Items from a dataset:
----

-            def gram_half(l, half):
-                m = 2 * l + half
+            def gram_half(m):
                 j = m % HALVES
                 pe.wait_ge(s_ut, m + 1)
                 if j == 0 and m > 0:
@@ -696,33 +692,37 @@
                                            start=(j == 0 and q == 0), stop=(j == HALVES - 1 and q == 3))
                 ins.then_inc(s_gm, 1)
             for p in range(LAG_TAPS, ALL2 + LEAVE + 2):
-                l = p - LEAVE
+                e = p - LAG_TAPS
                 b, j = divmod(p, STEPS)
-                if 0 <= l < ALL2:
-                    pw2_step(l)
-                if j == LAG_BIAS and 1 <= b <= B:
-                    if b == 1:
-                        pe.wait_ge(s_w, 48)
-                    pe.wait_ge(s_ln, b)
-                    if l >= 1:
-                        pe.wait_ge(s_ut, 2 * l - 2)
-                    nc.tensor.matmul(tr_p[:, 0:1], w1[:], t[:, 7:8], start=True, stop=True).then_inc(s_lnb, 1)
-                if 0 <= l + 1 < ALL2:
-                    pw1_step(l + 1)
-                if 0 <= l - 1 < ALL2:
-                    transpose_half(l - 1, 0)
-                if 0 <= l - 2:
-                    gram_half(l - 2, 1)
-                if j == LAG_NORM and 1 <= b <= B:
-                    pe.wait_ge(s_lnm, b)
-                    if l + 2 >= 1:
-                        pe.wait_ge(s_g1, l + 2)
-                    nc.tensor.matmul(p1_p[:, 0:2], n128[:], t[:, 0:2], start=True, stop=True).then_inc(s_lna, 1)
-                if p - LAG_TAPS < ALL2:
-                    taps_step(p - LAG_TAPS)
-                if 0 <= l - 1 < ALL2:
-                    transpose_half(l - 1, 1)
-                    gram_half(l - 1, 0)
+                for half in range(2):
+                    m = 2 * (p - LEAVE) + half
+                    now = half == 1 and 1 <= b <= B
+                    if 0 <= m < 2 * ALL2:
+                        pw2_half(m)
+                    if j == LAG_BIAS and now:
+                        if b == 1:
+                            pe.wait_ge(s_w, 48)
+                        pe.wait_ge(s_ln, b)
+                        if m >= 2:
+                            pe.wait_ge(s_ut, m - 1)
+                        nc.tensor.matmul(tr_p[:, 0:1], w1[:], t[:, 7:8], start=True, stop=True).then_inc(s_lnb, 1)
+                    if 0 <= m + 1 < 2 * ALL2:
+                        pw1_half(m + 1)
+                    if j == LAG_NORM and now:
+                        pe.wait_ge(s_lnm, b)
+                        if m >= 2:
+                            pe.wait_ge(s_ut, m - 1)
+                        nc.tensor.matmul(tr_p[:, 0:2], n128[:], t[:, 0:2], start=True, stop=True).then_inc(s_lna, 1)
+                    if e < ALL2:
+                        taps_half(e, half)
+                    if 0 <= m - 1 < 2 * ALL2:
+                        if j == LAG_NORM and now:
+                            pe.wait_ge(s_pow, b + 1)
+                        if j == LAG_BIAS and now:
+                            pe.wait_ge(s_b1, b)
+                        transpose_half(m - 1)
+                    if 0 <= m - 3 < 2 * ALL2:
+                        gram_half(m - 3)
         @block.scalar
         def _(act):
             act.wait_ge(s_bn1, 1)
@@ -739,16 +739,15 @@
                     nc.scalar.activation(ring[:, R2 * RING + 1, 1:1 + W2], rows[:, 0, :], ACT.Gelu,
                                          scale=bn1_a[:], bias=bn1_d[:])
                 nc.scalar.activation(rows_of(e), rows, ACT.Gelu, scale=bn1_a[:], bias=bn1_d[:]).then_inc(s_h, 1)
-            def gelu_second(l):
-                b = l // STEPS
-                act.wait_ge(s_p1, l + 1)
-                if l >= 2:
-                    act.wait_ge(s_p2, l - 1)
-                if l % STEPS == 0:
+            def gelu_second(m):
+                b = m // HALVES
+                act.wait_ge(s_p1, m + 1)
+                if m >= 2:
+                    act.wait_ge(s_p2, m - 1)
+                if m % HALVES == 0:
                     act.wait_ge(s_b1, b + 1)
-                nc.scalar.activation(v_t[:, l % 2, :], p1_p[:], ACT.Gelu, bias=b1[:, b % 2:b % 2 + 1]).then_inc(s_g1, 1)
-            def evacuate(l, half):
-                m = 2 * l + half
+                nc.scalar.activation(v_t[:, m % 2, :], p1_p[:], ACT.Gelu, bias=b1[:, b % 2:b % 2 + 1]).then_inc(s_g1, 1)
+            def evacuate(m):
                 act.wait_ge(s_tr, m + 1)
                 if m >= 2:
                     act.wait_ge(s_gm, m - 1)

----

### [DIRECTIONS]
Filter the records above down to the lines containing "STEPS".

### [EXERCISE RESULT]
                 b, j = divmod(p, STEPS)
-                b = l // STEPS
-                if l % STEPS == 0:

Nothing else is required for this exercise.